Wes Brown, another ex-team-mate, pushed the idea even further.
“He could definitely move into the boardroom, he’s got the ability to swerve away from coaching and into the executive level, 100 per cent. Why not? If he’s enjoying it, it’ll be perfect for him."
Quinton Fortune, who watched Ronaldo’s rise from close range in that first United spell, sees something even more ambitious.
“At Manchester United I could see him as a part owner, he’s done incredible things in football and also financially, anything is possible because he loves the club. The club still loves him with the amazing memories he created there, if he got an opportunity behind the scenes I think he’d jump to be a part of it."
These are not idle compliments. They reflect a belief that Ronaldo’s second home will always be Old Trafford, and that the story between player and club is not finished, even after a turbulent second spell and an abrupt exit.
Playing on, planning ahead
For now, though, all of that sits in the future. Ronaldo remains tied to Al-Nassr until the summer of 2027, and his competitive fire still burns too fiercely to treat those years as a farewell tour.
One of his most personal ambitions might yet be realised in Riyadh: sharing a professional pitch with his eldest son, Cristiano Jr. The teenager edges closer to stepping out of academy football and into the senior game, and the prospect of father and son linking up in the same side is no longer fantasy. It is a scenario Ronaldo has openly cherished, and his extended career gives it a realistic frame.
Many observers believe he can keep playing deep into his mid-40s. Given how he has already shredded conventional timelines for elite athletes, few are prepared to bet against him. Each season that passes only strengthens the idea that his career will end on his terms, not on a doctor’s note or a manager’s decision.

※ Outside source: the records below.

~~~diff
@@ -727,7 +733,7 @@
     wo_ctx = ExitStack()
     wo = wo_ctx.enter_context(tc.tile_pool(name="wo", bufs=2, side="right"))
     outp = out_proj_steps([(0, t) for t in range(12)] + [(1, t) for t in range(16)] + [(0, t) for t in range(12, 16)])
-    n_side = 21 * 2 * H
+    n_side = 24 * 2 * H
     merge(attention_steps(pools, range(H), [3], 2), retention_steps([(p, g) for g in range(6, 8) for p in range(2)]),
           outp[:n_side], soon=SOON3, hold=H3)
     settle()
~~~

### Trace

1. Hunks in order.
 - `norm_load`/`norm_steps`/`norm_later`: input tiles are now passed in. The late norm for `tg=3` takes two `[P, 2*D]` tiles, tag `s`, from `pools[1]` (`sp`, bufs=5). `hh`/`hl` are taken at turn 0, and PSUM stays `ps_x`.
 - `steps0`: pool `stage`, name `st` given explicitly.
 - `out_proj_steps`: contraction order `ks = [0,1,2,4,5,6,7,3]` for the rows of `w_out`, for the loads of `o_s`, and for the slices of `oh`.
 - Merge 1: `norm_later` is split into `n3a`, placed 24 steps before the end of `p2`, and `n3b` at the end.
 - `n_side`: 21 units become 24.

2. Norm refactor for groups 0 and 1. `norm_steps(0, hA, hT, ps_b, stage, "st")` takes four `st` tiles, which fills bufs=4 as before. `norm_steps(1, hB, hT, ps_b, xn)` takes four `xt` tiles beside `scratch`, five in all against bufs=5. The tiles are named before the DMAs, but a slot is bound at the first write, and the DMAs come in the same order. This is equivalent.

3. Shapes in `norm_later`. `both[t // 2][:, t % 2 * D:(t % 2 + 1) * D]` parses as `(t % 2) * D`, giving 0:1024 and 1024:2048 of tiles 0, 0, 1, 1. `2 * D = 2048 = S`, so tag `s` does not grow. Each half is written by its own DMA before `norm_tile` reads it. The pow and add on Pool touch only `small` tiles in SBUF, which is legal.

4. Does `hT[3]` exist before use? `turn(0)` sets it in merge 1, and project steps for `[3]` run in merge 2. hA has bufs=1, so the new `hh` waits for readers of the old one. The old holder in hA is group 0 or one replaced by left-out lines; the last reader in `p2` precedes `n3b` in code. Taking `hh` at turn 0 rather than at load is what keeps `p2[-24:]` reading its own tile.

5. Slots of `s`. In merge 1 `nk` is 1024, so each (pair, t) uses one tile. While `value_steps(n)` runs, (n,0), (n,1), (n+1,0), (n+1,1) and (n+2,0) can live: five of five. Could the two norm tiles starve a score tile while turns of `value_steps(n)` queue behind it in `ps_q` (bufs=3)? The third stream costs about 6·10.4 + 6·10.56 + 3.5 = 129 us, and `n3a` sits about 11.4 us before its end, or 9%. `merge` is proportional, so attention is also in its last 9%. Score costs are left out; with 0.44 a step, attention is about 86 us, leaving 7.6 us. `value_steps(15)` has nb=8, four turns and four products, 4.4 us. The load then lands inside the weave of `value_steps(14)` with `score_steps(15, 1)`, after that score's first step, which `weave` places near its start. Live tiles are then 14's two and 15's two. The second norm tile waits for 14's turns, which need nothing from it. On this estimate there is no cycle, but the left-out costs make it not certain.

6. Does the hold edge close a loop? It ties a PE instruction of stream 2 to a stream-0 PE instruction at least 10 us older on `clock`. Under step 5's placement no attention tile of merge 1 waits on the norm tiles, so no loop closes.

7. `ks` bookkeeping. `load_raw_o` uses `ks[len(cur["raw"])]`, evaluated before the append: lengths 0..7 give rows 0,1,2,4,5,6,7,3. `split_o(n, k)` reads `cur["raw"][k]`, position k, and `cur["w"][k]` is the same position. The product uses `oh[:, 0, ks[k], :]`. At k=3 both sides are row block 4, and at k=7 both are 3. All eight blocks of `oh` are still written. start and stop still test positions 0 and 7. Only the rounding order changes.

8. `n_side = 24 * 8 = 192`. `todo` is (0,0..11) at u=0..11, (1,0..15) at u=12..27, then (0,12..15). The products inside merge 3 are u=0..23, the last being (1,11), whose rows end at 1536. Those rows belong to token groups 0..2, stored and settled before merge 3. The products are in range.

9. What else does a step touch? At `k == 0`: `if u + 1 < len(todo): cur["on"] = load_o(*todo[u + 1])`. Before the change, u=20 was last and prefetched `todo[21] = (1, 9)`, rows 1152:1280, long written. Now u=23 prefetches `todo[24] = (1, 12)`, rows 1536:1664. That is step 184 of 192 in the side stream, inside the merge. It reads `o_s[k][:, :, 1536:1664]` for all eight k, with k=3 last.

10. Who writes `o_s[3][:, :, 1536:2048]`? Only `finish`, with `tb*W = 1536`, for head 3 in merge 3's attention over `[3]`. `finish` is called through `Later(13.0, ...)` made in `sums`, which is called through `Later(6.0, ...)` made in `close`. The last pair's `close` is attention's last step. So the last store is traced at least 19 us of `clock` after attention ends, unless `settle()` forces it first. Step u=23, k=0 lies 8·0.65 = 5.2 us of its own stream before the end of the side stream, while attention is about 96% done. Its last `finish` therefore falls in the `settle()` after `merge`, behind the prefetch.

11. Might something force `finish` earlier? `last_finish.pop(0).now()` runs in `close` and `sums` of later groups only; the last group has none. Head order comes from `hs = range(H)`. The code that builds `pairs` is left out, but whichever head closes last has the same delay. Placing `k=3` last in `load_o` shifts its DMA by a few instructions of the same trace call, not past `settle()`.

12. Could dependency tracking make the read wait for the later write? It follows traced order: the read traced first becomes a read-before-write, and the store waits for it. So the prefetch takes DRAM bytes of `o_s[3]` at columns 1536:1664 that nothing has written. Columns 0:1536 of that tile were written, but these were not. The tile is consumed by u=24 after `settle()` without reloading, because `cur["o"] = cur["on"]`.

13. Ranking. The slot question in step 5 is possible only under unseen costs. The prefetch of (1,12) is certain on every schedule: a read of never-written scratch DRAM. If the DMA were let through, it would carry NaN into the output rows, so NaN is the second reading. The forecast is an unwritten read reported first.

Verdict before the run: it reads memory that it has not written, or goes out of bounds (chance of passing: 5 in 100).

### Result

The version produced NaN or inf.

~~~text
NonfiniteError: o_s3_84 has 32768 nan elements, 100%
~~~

What seems certain is that Manchester United will keep a door open. For a club that has built its identity around iconic No.7s, welcoming back one of the most storied wearers of that shirt in a new capacity would carry both romance and logic. Ronaldo, the player, is still rewriting records in Saudi Arabia. Ronaldo, the future executive, lurks just over the horizon.
The only real question left is not whether he returns to Old Trafford – but in what role he chooses to shape the next chapter of his football empire.